QoS and your PC
In a comment on this post from one of our readers, Christopher Wacker writes:
To me, it sounds like you A/V issues lie with your networking. I work for a MPLS consulting firm (if you don't know what MPLS is, you can take a look at http://mpls-experts.com/default.asp?page=pages/whatismpls.asp&v=nontech for a brief overview of what MPLS is) and have noticed this problem quiet often with companies. Are you currently using ATM/Frame Relay?
I am somewhat familiar with MPLS. :-)
I was an IP Engineer at Frontier Globalcenter when we were doing our rollout of MPLS back in Q1 1999, which coincidentally was the first deployment of MPLS in any production IP network anywhere. We deployed the mesh nationally in Q2 of 1999, and according to our primary core vendor at the time (Cisco), we were the first carrier with a nationwide deployment of MPLS. With the acquisition of Frontier by Global Crossing, we began building new POPs internationally in Europe and Latin America over the first half of 2000, and our US domestic MPLS core became an international one..

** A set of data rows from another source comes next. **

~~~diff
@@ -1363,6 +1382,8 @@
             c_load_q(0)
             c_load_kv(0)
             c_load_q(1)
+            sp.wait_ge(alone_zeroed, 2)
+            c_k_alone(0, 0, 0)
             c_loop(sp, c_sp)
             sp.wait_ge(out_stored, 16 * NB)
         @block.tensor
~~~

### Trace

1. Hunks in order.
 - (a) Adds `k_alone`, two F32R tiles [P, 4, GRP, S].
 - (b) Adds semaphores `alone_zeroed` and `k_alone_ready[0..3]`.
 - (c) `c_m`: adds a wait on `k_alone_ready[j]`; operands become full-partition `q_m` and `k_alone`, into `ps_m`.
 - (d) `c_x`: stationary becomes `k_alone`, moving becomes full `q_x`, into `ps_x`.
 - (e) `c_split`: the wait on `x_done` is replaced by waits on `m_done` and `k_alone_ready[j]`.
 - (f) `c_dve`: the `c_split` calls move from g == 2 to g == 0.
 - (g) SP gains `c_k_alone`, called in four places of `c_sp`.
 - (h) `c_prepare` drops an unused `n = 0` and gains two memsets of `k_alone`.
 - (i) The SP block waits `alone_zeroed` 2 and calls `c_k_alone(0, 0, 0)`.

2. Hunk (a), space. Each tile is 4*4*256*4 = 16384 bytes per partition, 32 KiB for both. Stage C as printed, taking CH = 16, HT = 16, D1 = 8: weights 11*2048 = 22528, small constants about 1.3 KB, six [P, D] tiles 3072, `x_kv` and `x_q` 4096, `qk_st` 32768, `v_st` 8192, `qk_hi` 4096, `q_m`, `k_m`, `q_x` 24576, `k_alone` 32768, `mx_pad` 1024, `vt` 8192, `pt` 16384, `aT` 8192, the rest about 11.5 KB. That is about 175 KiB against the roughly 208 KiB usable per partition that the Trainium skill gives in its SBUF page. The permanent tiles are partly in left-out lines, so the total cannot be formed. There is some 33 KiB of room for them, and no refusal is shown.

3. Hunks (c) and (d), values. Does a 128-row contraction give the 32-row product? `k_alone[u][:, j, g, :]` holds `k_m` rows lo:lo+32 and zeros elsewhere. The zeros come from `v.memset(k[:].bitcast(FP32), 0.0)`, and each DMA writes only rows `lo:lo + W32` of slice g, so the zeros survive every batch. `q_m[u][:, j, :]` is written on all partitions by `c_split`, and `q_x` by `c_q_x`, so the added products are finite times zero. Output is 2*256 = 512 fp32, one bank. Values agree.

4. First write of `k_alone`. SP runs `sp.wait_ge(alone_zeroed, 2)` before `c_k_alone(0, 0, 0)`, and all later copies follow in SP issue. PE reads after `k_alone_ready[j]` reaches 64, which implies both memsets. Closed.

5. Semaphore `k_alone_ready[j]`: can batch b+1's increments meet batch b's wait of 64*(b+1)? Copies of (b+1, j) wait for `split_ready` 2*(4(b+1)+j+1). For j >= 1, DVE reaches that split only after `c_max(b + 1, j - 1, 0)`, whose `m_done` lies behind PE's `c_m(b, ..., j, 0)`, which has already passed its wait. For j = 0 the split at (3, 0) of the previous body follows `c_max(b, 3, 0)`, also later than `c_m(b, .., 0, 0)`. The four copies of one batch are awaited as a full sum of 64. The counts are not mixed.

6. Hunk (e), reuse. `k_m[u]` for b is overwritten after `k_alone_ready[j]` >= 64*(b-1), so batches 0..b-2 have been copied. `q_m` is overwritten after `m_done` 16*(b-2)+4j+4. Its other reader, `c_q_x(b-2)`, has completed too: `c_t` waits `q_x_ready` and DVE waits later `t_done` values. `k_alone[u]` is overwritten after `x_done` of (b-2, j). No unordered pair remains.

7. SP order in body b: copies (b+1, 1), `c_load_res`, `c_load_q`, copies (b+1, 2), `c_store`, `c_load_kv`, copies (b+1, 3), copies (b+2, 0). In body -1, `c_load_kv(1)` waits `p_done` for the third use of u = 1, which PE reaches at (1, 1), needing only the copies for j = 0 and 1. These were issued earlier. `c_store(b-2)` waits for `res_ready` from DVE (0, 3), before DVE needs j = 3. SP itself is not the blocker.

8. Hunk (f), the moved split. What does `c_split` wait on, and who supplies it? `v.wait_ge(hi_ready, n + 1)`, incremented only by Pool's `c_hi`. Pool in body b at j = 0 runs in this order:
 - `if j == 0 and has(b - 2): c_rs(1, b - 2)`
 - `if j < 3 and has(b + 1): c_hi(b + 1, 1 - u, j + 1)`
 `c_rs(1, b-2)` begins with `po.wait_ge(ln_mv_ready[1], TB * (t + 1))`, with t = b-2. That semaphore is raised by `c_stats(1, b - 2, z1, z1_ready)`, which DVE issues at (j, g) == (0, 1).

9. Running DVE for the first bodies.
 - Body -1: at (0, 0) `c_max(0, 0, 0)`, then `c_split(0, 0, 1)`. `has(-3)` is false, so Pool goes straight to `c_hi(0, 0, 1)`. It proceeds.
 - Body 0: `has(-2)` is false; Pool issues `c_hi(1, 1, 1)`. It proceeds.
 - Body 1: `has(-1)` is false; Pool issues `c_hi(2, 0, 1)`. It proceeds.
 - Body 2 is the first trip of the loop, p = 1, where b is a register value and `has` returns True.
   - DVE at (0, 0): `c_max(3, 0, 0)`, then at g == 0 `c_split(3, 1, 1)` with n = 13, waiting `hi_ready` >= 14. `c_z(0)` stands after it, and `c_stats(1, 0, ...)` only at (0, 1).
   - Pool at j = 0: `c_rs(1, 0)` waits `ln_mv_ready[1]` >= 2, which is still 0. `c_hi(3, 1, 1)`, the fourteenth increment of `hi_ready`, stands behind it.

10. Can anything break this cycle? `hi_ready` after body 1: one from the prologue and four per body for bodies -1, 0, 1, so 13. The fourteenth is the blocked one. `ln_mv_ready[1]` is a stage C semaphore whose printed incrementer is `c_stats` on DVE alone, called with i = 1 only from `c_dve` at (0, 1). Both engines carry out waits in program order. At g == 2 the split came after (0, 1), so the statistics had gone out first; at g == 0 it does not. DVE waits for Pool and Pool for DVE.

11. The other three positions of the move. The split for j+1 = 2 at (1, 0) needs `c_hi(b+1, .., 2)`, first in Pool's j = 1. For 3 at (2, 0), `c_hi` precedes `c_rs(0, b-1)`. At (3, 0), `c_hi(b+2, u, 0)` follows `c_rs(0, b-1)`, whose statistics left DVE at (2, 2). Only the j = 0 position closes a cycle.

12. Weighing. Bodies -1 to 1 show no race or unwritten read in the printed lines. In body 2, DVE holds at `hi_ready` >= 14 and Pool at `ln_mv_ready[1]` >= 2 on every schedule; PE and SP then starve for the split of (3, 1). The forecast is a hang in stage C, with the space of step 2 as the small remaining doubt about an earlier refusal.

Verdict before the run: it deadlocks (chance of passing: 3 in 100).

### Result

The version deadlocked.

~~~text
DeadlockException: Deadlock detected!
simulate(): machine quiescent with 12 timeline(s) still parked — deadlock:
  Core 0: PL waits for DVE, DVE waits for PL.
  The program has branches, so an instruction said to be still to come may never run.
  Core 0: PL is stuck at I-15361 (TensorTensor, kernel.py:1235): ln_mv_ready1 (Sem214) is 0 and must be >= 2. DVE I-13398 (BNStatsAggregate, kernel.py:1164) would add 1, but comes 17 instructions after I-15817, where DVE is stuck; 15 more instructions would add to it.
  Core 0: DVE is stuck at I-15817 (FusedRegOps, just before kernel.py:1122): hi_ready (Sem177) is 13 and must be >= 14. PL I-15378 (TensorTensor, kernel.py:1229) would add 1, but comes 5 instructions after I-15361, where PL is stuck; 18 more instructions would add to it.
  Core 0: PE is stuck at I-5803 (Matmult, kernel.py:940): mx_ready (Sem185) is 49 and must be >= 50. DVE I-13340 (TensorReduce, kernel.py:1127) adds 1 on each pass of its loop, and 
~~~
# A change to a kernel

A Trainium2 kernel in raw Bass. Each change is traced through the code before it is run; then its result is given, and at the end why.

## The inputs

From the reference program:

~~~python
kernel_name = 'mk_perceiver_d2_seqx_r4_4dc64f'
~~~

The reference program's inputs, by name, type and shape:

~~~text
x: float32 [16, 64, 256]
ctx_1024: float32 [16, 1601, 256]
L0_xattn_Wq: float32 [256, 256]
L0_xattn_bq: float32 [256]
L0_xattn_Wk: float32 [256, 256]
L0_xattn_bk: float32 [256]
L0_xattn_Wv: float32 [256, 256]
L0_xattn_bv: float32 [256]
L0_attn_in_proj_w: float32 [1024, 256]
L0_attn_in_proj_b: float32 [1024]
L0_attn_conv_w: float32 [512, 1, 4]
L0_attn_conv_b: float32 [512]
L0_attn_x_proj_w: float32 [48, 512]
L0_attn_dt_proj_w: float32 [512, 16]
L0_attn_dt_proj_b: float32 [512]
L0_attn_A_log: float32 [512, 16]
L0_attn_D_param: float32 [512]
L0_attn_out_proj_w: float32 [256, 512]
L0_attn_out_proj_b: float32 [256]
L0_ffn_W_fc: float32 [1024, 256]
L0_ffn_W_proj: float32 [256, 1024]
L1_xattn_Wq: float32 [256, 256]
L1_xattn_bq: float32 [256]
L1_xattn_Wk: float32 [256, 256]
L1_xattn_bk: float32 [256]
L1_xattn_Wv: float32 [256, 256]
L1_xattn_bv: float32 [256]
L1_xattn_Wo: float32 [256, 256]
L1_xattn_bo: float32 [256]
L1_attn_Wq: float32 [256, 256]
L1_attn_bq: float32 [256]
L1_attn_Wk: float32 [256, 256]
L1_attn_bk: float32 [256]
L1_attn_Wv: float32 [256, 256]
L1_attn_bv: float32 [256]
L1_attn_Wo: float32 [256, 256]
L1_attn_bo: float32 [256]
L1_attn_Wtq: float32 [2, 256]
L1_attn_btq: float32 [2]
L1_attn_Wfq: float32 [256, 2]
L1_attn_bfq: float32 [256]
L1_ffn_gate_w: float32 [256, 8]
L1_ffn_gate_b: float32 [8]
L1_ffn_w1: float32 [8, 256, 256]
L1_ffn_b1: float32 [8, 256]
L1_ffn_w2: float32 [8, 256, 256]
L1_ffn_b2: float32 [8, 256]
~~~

It was a tough time for us to deploy MPLS. The standard was so new it wasn't even a standard yet, it was still in draft. There were lots of bugs in our vendors' routing code. Deploying Juniper created additional complexities because each vendor interpreted the RFC's and Internet Drafts (pre-RFC's) differently, which occasionally led to some very interesting network behavior.
But I digress.
Towards your question around the use of ATM/FR, I am not directly connected to our corporate network with ATM/FR or MPLS, which is the root of my problem and a common plague of the telecommuter. I use a local ISP who buys transit from someone other than Global Crossing, and the performance is often less than desirable.
For the sake of argument, let's say that I was connected directly to the corporate MPLS network, would my QoS problems be solved? Would I be able to set different ToS bits on the video packets coming from communicator compared with the voice? As near as I can tell, there are no such settings in MS Communicator 07, and if that is true, then all packets originating from my computer will look like any other data packets and will not get any special treatment on the network.
QoS on MPLS works great, but if you can't differentiate packets in some way (IP address range, port range, or ToS bits) you won't be able to take advantage of it. Usually, differentiating packets within the same application (say OCS) is impossible to anywhere other than the application itself. I say usually because it is possible that if the application uses different ports on seperate rtp streams, and you can tell which one will always be video and which will always be voice, you can probably work something out on the CPE router to classify the packet, but it would certainly be easier to just set the parameters in the application.
Perhaps one of our readers knows if it is possible to set the ToS packets within OCS?